В шесть часов вечера отец Варнава был уже в Сергиевом Посаде и по дороге в «Пещеры» заехал навестить безнадежно больную г-жу Е. С. Кроткову, начальницу Дома призрения. Напутствованная Святыми Тайнами, преподанными ей тогда же старцем, мирно отошла ко Господу «редкая, незаменимая Елизавета», как отозвался о ней батюшка. Об этом отец Варнава сообщил письмом в Иверский монастырь. Письмо это было получено в четверг, 16 февраля, то есть накануне кончины старца. Написанное отцом Варнавой собственноручно, оно являет собою свидетельство его стараний доставить утешение и успокоение своим «дочкам»: возможность самому писать должна была, по его мысли, быть для них успокоительным признаком. Но чрезвычайно неровный почерк, неразборчивость и неправильность слов говорят лишь о том, что и зрение его было совсем слабо, и рука с трудом владела пером. Вот это последнее его письмо: «Елизата <Елизавета> [42] Кроткова померла 8 часов вечера понедельник, хороним в богадельне <Доме призрения> под церковью. Мне теперь здорье <здоровье> слава Богу, купил я себе очки, теперь вижу хорошо…»
Вторник первой седмицы отец Варнава провел в своих обычных занятиях: в молитве, исповедовал богомольцев, присутствовал на панихиде по новопреставленной Елизавете, отпевание и погребение которой было назначено на четверг, 16 февраля.

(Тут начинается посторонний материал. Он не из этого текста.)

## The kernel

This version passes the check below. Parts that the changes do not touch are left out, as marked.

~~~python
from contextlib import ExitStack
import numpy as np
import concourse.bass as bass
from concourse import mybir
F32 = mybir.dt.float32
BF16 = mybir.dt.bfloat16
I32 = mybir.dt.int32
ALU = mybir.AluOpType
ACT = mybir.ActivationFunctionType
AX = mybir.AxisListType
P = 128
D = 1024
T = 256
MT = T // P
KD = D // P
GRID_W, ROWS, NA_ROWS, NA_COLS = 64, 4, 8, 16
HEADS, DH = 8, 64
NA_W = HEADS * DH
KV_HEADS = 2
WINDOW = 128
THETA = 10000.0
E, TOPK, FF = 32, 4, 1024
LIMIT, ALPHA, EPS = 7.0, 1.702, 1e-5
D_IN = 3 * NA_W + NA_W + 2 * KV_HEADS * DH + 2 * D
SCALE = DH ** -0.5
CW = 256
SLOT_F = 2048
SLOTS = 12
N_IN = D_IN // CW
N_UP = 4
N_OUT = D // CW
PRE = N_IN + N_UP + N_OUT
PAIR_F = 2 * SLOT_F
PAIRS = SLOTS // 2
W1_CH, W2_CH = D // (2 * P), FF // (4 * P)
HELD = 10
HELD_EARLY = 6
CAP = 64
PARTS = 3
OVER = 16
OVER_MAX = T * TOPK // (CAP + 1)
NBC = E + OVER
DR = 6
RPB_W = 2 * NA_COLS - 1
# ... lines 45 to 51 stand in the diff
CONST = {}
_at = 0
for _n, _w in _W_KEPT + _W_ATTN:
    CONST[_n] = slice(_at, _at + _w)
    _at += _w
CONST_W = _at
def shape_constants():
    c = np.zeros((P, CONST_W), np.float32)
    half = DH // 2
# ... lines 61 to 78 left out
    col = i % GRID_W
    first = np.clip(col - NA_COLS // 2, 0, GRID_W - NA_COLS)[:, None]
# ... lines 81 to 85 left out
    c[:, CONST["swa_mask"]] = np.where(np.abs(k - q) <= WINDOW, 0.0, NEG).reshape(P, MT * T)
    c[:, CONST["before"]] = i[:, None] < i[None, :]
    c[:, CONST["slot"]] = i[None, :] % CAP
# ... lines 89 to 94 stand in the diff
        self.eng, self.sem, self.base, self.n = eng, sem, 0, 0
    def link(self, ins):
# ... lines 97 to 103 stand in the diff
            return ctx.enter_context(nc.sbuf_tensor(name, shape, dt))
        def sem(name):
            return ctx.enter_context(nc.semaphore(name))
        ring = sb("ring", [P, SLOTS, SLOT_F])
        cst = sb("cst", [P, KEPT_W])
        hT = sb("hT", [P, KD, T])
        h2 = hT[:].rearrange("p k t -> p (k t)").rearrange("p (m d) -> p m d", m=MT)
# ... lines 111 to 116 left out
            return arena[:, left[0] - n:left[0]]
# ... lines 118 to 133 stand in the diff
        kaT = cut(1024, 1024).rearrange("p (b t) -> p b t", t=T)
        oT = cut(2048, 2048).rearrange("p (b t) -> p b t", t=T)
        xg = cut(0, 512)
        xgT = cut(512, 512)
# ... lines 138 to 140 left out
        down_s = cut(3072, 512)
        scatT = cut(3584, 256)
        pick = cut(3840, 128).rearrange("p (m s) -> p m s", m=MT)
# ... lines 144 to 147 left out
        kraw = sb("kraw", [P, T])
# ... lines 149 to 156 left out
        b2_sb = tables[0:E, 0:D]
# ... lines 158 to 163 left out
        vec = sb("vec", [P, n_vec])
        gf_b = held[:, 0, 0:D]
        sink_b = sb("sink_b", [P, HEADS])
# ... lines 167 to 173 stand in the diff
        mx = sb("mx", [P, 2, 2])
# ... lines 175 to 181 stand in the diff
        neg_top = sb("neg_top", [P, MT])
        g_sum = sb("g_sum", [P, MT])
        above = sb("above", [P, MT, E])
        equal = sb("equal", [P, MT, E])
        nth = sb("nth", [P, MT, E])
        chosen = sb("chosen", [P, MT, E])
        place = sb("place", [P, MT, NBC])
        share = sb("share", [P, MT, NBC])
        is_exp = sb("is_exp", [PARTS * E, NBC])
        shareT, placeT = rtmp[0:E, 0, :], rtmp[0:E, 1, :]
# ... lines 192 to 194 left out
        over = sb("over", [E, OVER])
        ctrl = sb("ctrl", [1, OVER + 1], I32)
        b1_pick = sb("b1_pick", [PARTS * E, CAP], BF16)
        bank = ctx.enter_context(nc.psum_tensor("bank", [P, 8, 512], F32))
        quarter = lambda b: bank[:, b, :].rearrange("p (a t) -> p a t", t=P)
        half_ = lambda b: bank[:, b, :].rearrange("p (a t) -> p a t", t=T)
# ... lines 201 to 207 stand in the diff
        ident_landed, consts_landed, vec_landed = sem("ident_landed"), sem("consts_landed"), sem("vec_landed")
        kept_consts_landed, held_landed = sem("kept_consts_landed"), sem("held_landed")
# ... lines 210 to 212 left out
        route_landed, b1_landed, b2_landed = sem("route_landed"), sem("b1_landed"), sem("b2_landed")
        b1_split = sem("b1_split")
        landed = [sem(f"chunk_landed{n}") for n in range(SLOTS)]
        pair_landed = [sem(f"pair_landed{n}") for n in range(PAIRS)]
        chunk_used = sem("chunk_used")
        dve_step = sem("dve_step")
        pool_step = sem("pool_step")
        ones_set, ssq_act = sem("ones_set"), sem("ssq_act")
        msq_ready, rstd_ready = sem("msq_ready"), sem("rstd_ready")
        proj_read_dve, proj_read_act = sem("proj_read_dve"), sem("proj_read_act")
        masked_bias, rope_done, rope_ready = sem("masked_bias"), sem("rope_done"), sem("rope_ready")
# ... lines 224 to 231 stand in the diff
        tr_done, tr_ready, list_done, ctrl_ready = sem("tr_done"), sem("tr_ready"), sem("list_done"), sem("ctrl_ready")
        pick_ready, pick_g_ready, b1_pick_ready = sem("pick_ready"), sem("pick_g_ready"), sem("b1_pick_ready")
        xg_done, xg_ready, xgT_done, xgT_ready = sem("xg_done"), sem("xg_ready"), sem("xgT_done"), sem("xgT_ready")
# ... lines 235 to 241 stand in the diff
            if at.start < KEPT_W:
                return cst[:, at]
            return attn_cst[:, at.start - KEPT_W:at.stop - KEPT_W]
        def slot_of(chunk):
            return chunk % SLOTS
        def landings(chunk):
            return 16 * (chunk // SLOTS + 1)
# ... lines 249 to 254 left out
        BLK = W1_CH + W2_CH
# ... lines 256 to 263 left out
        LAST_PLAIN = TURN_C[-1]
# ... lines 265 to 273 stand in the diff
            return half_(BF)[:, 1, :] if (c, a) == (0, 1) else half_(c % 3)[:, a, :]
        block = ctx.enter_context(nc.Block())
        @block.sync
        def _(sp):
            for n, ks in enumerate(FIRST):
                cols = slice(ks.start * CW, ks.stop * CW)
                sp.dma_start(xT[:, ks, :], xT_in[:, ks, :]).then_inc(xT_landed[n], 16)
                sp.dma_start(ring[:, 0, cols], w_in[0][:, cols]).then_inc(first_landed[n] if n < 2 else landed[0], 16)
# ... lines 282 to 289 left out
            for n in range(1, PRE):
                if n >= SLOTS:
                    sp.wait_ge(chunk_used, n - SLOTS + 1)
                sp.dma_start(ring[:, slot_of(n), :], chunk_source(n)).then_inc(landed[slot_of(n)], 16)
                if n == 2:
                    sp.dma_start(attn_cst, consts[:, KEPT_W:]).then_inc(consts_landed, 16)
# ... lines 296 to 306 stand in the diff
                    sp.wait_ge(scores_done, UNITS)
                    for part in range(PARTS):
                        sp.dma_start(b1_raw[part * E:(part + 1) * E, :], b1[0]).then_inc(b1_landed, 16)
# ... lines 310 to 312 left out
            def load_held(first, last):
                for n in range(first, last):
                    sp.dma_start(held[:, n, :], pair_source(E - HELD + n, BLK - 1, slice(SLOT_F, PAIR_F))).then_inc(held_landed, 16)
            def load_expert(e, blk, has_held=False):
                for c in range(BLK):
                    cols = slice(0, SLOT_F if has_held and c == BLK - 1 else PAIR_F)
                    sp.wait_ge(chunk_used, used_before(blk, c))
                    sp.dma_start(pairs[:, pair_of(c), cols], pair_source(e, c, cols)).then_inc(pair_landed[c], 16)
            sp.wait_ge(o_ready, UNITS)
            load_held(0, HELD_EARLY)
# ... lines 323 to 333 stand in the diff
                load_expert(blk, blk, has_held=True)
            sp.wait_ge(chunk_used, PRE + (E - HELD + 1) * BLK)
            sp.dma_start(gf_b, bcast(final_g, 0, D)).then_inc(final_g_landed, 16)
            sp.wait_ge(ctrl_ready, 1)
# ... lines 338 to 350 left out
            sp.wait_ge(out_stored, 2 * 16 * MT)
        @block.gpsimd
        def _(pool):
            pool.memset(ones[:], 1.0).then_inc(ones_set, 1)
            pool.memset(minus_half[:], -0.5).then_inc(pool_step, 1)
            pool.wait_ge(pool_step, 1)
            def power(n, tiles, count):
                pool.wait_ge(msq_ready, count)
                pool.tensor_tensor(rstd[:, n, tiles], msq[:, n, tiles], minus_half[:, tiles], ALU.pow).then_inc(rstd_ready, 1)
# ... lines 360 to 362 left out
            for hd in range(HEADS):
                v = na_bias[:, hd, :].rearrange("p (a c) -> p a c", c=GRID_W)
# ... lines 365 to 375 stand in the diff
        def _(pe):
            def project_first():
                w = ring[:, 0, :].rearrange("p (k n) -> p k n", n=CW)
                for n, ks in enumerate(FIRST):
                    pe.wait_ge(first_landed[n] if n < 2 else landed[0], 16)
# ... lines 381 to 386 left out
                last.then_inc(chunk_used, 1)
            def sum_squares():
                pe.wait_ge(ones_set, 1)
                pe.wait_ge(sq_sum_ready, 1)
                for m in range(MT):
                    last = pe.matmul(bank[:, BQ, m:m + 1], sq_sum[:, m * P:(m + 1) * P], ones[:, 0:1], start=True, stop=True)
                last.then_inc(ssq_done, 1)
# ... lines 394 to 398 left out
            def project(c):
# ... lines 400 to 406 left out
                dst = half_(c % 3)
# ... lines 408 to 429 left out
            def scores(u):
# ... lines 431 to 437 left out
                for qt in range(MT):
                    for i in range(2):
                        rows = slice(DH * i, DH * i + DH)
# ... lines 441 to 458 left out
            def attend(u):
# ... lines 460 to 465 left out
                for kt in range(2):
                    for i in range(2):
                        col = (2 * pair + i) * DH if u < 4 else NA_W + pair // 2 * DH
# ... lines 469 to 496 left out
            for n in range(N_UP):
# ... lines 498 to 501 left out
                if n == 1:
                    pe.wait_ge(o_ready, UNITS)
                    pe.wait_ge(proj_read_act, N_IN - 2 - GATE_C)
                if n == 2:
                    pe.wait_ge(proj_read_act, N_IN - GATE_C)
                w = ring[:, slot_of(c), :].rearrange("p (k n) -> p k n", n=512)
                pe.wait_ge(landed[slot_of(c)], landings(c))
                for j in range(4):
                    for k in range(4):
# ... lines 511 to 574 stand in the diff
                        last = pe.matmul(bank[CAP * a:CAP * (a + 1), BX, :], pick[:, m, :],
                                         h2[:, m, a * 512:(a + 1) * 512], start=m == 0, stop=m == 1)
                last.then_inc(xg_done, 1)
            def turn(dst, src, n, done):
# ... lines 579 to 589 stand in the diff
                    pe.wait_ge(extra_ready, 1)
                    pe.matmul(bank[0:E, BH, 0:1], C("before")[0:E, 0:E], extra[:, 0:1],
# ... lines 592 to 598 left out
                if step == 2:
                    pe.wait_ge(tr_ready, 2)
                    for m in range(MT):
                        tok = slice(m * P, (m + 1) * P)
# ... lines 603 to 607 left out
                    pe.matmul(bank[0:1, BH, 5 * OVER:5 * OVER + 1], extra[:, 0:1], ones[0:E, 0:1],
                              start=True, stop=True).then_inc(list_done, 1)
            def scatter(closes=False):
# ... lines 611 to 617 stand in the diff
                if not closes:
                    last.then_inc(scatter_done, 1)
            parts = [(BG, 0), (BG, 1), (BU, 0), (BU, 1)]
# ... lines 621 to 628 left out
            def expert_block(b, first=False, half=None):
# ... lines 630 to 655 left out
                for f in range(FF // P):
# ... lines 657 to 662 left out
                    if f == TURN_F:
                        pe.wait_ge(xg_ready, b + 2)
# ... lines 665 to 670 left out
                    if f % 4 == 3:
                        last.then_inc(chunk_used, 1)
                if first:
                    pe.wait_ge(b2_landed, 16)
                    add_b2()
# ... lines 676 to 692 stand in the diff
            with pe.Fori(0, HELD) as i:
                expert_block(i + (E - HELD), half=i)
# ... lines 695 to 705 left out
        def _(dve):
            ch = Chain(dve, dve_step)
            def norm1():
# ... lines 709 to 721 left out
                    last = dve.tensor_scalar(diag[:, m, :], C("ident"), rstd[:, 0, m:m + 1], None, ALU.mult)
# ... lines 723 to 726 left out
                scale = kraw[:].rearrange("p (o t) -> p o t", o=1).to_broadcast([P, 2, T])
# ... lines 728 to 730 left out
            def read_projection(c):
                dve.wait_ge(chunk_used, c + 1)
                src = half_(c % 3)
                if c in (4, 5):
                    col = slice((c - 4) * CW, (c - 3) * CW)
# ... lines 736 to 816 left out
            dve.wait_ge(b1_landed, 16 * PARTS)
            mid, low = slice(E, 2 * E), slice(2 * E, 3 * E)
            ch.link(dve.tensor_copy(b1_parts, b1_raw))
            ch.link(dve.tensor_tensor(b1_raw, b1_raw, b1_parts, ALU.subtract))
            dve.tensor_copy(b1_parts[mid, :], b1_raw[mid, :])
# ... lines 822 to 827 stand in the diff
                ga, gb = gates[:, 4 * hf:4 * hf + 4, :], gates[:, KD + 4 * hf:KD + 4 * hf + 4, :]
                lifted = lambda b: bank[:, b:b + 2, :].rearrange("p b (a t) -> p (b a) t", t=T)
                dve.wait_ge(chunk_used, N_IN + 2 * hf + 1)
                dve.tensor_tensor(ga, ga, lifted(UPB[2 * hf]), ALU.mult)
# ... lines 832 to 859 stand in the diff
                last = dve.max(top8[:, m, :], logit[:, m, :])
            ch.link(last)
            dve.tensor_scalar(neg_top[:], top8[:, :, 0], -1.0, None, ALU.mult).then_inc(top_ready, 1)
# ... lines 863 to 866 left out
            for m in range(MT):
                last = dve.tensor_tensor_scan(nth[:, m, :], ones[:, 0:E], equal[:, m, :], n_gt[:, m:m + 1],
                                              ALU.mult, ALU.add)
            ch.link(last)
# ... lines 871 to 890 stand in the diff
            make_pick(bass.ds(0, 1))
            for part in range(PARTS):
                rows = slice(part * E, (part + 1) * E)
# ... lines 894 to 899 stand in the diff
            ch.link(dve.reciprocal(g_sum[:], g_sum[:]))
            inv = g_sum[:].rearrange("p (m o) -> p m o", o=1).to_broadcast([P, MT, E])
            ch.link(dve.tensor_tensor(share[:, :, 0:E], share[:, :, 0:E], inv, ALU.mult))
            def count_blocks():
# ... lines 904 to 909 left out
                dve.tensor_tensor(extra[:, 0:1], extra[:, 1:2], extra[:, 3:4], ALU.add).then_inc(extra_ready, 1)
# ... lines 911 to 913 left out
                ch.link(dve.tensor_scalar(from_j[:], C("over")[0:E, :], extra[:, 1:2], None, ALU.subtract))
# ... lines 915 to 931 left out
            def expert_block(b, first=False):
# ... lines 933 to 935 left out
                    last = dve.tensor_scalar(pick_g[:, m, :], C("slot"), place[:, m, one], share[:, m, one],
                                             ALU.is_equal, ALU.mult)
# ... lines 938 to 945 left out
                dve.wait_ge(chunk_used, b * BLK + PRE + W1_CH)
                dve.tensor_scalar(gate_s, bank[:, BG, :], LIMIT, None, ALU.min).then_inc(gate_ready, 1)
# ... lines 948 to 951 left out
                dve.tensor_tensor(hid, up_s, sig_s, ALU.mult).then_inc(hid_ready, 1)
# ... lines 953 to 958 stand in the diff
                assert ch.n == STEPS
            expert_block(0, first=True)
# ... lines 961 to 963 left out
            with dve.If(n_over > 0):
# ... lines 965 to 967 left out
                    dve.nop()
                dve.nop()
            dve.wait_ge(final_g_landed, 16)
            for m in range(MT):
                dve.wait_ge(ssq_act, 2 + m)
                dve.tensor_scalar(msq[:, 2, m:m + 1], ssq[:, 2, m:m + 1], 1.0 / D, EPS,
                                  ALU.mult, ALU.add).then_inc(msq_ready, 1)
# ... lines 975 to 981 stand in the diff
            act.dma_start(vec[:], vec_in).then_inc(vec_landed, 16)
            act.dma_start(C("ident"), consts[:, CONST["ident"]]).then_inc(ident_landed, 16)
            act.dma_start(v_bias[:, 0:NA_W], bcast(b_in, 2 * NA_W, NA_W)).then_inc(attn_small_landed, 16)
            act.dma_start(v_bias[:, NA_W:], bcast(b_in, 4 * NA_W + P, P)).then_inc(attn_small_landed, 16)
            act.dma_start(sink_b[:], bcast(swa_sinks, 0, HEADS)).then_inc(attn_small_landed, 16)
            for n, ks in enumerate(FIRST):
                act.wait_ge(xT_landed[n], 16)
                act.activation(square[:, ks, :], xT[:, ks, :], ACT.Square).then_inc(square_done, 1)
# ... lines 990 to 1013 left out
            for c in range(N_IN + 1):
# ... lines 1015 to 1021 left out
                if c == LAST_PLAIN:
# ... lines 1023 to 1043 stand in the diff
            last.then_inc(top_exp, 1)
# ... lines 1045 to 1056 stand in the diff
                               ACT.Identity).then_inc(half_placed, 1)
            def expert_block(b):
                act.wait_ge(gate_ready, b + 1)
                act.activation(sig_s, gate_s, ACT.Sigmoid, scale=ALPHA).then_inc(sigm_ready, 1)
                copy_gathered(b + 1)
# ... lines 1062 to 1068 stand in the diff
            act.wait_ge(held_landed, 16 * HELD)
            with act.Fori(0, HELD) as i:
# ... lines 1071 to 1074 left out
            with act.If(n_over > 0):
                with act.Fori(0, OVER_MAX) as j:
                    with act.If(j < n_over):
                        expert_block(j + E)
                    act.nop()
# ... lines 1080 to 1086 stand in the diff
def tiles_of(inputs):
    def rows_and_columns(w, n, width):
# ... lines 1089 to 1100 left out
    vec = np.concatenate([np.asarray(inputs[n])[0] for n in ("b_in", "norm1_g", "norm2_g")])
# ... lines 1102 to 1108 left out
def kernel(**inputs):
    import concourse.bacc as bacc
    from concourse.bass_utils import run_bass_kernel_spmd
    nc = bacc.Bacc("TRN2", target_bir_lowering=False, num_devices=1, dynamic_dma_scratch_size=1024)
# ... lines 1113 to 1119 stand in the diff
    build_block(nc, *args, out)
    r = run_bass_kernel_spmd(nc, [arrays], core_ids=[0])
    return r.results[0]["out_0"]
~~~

В среду старца посетил преосвященный Трифон (Туркестанов), епископ Дмитровский, викарий Московский [43], прибывший на погребение госпожи Е. С. Кротковой. Несмотря на свою болезнь, старец не уклонился от участия в продолжительном архиерейском служении и совершил последнюю литургию совместно с преосвященным Трифоном перед погребением почившей. Во время литургии отец Варнава обратился к Кириллу, одному из своих учеников, келейнику из мирян, всегда сопровождавшему его в путешествиях, и, слегка ударяя его по плечу, тихо сказал ему: «Не выходи из алтаря до окончания святой литургии — на памяти будет…» После погребения тотчас же батюшка отбыл в свою обитель и дорогой говорил: «Ну, Кирилл, счастлив ты! Больше такой службы уже не увидишь». В скиту старец сказал встречавшему его келейнику отцу Порфирию: «Сожалею, что ты не приехал к обедне; такая была обедня в моей жизни, что ты век бы ее помнил». Через некоторое время добавил: «Хоть и торжественное это было служение в богадельне, а вот у вас в воскресенье будет еще торжественнее: пар десять вас выйдет тогда!» — «Батюшка, — заметил ему один иеродиакон, — да ведь это будет день Православия, а у нас его не справляют так уж особенно торжественно!» — «Ну вот, посмотри, сынок, помянешь ты тогда меня», — весело повторил старец и принялся за разборку корреспонденции. Келейник и секретарь о. Е. помогали ему, распечатывая и прочитывая письма и телеграммы. «Вскрыл я, — вспоминает о. Е., — телеграмму с Выксы, из Иверского, говорю батюшке, что сестры тревожатся за него и просят сообщить о своем здоровье. А батюшка, как бы не расслышав или не поняв меня, спрашивает: „А что же они тревожатся?..“ Я повторил ему, что они просят написать им о его здоровье, затем спрашиваю: „Что благословите им написать?“ — „Напиши им, — вставая, ответил старец, — что отец Варнава умер“».